• [DATA LISTING]
Content starts
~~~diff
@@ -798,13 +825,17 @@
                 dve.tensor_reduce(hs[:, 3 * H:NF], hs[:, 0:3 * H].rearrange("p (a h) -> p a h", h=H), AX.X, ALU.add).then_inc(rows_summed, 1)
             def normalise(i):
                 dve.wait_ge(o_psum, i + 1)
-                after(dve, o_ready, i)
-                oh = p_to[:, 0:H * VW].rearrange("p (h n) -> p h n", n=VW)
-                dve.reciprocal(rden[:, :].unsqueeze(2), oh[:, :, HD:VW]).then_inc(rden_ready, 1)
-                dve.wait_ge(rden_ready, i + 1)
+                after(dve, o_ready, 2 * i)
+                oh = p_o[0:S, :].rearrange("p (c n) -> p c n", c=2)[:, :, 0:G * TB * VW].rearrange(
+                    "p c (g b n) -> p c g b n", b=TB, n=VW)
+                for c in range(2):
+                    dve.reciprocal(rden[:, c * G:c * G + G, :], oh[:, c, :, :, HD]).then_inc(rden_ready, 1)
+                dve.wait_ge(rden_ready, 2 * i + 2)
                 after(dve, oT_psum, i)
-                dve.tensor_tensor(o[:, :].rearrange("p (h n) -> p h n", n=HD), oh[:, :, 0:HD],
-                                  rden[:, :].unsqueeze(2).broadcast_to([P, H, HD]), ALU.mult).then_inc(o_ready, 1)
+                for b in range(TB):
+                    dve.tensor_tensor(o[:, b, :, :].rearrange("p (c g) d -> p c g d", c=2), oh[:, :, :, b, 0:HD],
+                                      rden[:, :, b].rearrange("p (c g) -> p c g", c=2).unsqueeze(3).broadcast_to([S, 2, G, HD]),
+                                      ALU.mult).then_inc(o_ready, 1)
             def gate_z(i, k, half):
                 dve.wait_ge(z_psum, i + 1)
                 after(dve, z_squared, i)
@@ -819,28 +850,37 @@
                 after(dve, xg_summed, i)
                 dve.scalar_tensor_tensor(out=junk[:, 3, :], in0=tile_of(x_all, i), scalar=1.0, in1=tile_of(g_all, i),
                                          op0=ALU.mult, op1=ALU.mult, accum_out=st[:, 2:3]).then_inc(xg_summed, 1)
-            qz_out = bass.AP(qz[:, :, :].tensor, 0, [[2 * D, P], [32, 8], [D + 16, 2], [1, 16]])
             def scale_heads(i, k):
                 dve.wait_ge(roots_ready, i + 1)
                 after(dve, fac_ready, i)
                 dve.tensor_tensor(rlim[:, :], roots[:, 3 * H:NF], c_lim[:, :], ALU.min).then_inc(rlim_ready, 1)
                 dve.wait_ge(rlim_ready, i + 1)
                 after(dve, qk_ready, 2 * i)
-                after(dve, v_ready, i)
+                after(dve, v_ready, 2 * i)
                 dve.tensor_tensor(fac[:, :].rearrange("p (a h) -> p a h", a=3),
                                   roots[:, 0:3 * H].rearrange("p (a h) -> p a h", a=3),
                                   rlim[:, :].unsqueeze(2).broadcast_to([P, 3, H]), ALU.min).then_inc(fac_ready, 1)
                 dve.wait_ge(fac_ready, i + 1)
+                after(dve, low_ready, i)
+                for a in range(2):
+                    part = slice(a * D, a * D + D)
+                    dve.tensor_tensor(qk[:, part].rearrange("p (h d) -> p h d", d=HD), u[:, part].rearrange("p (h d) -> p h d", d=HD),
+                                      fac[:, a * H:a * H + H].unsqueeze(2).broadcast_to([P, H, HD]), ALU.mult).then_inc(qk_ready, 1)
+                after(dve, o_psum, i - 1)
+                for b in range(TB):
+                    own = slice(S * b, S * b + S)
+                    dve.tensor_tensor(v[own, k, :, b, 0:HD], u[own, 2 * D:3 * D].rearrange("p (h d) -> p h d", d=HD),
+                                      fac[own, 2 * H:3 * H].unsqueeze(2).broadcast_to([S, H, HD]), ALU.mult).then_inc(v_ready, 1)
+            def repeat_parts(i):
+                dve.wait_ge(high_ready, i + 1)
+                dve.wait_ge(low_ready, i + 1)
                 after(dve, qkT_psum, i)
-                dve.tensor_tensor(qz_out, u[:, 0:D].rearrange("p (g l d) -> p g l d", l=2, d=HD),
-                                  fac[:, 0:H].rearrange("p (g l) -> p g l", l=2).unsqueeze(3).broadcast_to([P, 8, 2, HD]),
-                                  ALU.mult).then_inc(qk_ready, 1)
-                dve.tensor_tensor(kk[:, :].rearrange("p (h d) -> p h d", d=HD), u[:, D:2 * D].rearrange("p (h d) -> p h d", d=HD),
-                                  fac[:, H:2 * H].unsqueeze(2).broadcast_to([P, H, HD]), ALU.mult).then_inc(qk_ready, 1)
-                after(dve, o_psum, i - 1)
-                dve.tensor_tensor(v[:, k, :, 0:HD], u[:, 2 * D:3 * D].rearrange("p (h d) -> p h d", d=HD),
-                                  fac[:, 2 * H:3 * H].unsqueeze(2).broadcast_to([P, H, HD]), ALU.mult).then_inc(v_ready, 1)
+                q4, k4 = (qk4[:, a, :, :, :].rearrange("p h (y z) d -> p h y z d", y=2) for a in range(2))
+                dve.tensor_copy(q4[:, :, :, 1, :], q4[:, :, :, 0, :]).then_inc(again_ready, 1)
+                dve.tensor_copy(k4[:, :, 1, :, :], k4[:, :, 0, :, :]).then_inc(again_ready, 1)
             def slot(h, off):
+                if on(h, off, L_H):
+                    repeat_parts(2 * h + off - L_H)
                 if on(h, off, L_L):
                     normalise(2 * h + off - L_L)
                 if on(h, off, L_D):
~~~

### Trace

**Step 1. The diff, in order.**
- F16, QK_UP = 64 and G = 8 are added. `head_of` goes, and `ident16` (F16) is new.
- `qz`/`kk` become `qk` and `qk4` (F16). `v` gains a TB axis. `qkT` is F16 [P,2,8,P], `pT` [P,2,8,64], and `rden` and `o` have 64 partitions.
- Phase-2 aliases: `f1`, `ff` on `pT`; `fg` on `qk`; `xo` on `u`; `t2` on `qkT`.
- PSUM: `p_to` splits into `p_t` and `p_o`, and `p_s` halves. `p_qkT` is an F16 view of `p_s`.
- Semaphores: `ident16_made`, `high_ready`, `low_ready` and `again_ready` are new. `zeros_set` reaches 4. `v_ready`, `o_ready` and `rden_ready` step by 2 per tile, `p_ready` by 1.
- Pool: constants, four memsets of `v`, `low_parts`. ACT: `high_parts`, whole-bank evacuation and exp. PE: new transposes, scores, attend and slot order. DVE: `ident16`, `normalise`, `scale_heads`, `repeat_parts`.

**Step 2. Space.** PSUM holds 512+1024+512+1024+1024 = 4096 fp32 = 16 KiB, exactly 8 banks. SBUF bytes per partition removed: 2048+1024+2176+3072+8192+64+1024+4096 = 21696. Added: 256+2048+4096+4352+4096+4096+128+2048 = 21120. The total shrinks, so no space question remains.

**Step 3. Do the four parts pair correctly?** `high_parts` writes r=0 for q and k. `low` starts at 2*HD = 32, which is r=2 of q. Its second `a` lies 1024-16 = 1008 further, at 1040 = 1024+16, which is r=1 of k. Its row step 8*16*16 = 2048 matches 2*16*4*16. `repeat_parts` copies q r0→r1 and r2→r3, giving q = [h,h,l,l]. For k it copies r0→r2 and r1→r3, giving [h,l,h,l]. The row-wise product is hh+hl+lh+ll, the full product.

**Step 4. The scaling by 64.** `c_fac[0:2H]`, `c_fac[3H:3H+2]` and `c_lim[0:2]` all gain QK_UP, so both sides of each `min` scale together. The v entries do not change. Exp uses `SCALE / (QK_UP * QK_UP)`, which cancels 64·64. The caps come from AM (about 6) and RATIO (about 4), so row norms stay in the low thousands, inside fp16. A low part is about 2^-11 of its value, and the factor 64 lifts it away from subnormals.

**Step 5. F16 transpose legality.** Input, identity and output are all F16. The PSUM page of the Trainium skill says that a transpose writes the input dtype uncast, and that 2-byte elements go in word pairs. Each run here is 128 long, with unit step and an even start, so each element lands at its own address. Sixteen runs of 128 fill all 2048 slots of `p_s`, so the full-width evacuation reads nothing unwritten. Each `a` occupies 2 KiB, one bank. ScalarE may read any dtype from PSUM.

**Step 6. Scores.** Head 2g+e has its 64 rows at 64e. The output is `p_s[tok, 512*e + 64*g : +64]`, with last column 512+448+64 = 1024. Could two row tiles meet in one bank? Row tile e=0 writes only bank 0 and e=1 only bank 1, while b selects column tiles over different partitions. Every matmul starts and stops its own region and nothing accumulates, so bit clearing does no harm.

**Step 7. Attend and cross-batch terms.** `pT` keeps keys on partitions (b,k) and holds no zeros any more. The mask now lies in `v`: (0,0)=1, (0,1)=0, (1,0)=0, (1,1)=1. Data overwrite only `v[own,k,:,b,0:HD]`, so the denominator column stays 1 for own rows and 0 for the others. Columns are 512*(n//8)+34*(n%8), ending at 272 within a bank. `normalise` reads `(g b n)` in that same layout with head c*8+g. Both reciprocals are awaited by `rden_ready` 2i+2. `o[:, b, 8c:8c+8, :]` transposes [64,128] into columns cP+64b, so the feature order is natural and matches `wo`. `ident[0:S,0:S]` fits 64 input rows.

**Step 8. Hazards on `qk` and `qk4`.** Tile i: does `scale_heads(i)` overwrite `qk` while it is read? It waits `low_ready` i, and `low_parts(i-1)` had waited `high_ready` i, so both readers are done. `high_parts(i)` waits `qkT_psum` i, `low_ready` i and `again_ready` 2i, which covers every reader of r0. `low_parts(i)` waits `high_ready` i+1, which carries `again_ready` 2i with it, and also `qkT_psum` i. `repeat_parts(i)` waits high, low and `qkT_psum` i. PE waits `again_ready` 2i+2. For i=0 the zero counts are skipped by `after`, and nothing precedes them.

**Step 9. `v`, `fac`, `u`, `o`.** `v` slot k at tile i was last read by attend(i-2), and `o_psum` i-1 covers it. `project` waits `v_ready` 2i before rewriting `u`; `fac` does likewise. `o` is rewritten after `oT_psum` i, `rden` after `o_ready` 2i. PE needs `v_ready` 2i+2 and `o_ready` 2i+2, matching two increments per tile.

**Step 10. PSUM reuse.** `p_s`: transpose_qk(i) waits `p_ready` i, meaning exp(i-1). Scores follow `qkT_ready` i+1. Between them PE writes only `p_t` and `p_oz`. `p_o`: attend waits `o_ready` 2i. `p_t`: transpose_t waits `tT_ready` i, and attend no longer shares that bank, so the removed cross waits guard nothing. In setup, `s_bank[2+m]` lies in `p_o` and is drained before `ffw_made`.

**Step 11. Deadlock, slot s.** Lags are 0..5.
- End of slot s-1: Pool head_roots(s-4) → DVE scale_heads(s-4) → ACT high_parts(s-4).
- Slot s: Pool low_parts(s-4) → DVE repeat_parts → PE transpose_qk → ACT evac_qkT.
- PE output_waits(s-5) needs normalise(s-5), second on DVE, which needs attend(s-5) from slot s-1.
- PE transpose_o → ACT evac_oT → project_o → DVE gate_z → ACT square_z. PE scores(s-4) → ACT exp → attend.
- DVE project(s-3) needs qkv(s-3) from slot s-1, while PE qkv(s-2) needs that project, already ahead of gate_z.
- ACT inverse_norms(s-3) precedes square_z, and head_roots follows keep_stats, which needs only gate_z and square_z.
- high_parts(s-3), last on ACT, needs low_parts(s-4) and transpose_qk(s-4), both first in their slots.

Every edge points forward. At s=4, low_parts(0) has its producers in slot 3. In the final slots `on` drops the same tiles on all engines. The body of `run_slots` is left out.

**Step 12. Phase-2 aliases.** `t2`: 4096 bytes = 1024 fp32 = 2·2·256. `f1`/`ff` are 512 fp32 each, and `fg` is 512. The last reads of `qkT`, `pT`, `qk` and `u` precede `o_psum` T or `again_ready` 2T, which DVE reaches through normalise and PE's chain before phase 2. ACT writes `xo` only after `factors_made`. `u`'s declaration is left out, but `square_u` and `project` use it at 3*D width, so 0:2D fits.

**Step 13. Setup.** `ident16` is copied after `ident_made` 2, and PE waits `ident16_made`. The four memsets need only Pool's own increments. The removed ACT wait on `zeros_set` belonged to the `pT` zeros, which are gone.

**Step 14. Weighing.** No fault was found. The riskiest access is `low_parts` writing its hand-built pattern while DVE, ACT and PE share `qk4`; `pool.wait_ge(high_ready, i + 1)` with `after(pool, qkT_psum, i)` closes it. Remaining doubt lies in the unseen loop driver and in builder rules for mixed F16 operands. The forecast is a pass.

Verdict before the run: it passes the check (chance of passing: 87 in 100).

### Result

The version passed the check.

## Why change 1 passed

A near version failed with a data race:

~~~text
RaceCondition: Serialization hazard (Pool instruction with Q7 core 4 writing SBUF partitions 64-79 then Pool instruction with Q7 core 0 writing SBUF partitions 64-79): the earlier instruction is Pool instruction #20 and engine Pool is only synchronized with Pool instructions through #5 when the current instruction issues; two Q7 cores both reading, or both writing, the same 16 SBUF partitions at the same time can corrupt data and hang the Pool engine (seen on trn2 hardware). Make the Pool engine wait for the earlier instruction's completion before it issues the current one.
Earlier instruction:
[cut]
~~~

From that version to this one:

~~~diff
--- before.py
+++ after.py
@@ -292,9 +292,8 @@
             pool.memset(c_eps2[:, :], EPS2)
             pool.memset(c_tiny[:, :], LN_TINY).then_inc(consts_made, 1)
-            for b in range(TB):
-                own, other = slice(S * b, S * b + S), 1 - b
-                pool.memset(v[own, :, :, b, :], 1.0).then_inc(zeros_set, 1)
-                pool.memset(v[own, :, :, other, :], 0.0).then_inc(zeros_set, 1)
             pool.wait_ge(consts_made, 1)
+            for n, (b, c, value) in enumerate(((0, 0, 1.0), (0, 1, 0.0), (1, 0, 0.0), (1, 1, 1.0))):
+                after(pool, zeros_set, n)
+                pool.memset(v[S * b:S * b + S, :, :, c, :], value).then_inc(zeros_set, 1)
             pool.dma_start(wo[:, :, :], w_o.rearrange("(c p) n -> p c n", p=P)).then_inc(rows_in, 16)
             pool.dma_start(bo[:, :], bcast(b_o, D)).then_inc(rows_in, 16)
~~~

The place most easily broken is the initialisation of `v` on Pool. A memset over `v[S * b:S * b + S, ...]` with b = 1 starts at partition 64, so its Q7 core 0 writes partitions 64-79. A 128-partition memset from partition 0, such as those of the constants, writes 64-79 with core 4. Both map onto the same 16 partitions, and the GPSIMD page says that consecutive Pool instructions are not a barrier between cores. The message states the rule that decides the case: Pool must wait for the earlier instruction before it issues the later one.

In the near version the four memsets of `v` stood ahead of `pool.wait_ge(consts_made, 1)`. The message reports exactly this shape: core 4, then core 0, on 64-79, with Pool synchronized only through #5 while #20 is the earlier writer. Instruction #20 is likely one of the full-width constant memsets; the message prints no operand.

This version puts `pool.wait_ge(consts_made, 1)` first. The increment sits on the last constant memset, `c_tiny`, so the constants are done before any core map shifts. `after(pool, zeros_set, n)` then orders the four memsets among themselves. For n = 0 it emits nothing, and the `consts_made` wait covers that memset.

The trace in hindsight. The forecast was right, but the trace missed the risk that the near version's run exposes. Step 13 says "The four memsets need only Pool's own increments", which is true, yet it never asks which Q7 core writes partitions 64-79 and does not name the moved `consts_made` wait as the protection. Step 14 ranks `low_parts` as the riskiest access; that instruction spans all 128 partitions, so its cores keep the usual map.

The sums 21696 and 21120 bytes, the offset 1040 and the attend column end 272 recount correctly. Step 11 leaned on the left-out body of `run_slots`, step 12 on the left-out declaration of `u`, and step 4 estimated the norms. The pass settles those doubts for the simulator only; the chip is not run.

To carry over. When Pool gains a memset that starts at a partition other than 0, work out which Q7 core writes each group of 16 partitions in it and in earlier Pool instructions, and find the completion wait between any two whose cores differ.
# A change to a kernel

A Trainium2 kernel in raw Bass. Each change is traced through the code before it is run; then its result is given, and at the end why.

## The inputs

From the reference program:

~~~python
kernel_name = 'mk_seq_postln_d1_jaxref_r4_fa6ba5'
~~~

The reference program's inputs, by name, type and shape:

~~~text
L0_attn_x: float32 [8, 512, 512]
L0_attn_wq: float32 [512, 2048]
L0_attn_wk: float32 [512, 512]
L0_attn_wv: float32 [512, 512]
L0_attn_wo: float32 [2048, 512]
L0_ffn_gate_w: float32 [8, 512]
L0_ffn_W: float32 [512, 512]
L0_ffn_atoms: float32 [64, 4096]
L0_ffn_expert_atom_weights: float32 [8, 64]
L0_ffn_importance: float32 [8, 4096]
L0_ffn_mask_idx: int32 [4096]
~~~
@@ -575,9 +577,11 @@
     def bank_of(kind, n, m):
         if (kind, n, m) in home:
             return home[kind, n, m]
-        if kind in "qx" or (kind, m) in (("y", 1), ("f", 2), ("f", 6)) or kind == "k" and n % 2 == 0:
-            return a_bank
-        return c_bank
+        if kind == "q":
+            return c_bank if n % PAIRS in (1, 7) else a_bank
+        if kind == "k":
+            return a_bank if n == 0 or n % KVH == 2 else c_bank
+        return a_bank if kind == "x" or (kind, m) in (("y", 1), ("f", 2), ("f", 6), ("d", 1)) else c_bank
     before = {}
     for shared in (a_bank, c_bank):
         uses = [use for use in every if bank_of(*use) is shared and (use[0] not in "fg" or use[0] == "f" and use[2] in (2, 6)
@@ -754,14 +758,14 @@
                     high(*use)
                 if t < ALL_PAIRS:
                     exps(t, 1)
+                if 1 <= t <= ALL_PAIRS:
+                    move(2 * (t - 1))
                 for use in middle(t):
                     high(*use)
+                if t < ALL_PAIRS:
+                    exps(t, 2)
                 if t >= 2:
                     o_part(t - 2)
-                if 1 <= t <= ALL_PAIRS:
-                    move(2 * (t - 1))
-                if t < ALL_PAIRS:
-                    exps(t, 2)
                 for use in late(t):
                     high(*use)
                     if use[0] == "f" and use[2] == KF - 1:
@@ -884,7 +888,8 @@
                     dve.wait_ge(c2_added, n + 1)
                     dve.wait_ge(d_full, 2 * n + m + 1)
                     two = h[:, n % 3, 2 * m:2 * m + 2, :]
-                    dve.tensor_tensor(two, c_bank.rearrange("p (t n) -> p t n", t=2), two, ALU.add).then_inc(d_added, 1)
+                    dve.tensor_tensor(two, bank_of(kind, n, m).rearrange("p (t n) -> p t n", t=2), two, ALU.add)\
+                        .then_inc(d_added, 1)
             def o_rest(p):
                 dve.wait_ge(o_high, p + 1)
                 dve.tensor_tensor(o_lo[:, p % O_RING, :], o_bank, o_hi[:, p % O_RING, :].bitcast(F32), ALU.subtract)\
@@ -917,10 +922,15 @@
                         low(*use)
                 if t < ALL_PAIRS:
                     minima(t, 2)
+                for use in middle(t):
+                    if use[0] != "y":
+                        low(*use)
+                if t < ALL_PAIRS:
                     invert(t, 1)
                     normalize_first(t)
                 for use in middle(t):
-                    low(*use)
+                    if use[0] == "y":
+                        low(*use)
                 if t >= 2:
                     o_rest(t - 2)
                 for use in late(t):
Content ends
Start with the line above that contains "- Slot s: Pool" and stop after the line that contains "which are gone.". Output those lines exactly, and only those.

• [RESPONSE AREA]
- Slot s: Pool low_parts(s-4) → DVE repeat_parts → PE transpose_qk → ACT evac_qkT.
- PE output_waits(s-5) needs normalise(s-5), second on DVE, which needs attend(s-5) from slot s-1.
- PE transpose_o → ACT evac_oT → project_o → DVE gate_z → ACT square_z. PE scores(s-4) → ACT exp → attend.
- DVE project(s-3) needs qkv(s-3) from slot s-1, while PE qkv(s-2) needs that project, already ahead of gate_z.
- ACT inverse_norms(s-3) precedes square_z, and head_roots follows keep_stats, which needs only gate_z and square_z.
- high_parts(s-3), last on ACT, needs low_parts(s-4) and transpose_qk(s-4), both first in their slots.

Every edge points forward. At s=4, low_parts(0) has its producers in slot 3. In the final slots `on` drops the same tiles on all engines. The body of `run_slots` is left out.

**Step 12. Phase-2 aliases.** `t2`: 4096 bytes = 1024 fp32 = 2·2·256. `f1`/`ff` are 512 fp32 each, and `fg` is 512. The last reads of `qkT`, `pT`, `qk` and `u` precede `o_psum` T or `again_ready` 2T, which DVE reaches through normalise and PE's chain before phase 2. ACT writes `xo` only after `factors_made`. `u`'s declaration is left out, but `square_u` and `project` use it at 3*D width, so 0:2D fits.

**Step 13. Setup.** `ident16` is copied after `ident_made` 2, and PE waits `ident16_made`. The four memsets need only Pool's own increments. The removed ACT wait on `zeros_set` belonged to the `pT` zeros, which are gone.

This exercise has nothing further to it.